::: Record set

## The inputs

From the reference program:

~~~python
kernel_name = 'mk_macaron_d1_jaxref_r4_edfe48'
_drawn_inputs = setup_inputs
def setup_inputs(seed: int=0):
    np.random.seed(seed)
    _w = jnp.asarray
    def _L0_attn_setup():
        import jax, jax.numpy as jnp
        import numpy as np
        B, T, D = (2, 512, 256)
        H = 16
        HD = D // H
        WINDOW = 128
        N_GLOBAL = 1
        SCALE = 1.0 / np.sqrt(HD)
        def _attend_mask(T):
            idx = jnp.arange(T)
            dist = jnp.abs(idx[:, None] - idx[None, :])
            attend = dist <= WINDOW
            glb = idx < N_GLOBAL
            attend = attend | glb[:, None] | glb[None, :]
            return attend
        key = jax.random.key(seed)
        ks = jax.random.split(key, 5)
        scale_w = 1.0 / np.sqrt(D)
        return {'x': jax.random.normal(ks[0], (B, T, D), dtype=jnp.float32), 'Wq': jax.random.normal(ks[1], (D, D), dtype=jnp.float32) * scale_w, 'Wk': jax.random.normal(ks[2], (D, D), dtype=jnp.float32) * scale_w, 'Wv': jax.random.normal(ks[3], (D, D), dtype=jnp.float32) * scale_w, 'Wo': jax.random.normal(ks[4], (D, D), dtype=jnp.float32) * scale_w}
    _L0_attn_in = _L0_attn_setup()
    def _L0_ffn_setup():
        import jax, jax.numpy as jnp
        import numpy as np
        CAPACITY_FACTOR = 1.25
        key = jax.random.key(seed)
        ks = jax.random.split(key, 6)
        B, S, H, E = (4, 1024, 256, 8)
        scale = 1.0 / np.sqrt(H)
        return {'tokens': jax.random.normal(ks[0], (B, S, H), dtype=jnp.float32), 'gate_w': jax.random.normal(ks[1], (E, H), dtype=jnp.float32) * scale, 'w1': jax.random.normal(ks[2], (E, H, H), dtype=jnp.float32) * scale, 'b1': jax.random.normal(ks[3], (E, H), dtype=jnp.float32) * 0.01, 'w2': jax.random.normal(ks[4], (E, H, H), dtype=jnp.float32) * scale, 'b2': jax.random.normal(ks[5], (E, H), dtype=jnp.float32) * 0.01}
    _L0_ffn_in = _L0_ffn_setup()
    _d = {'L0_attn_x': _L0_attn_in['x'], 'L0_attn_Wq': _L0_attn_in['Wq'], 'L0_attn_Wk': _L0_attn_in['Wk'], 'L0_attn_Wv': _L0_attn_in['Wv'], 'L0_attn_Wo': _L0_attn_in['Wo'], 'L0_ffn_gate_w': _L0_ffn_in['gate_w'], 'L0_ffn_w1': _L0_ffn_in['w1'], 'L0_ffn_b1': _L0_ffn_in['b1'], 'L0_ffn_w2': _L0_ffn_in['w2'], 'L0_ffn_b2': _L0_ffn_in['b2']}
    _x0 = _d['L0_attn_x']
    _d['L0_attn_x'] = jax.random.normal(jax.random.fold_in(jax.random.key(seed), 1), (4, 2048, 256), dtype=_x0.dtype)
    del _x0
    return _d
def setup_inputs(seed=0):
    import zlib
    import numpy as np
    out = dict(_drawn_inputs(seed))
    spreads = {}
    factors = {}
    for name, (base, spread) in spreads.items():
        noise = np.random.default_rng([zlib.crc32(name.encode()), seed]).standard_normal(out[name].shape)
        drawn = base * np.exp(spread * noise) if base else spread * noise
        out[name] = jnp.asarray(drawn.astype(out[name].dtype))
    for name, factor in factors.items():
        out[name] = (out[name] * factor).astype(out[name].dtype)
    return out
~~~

::::::

_Task prompt_. Take the line above containing "N_GLOBAL = 1", the line containing "scale = 1.0 / np.sqrt(H)", and all lines in between, and copy them exactly without anything else.

_Finished exercise_.
        N_GLOBAL = 1
        SCALE = 1.0 / np.sqrt(HD)
        def _attend_mask(T):
            idx = jnp.arange(T)
            dist = jnp.abs(idx[:, None] - idx[None, :])
            attend = dist <= WINDOW
            glb = idx < N_GLOBAL
            attend = attend | glb[:, None] | glb[None, :]
            return attend
        key = jax.random.key(seed)
        ks = jax.random.split(key, 5)
        scale_w = 1.0 / np.sqrt(D)
        return {'x': jax.random.normal(ks[0], (B, T, D), dtype=jnp.float32), 'Wq': jax.random.normal(ks[1], (D, D), dtype=jnp.float32) * scale_w, 'Wk': jax.random.normal(ks[2], (D, D), dtype=jnp.float32) * scale_w, 'Wv': jax.random.normal(ks[3], (D, D), dtype=jnp.float32) * scale_w, 'Wo': jax.random.normal(ks[4], (D, D), dtype=jnp.float32) * scale_w}
    _L0_attn_in = _L0_attn_setup()
    def _L0_ffn_setup():
        import jax, jax.numpy as jnp
        import numpy as np
        CAPACITY_FACTOR = 1.25
        key = jax.random.key(seed)
        ks = jax.random.split(key, 6)
        B, S, H, E = (4, 1024, 256, 8)
        scale = 1.0 / np.sqrt(H)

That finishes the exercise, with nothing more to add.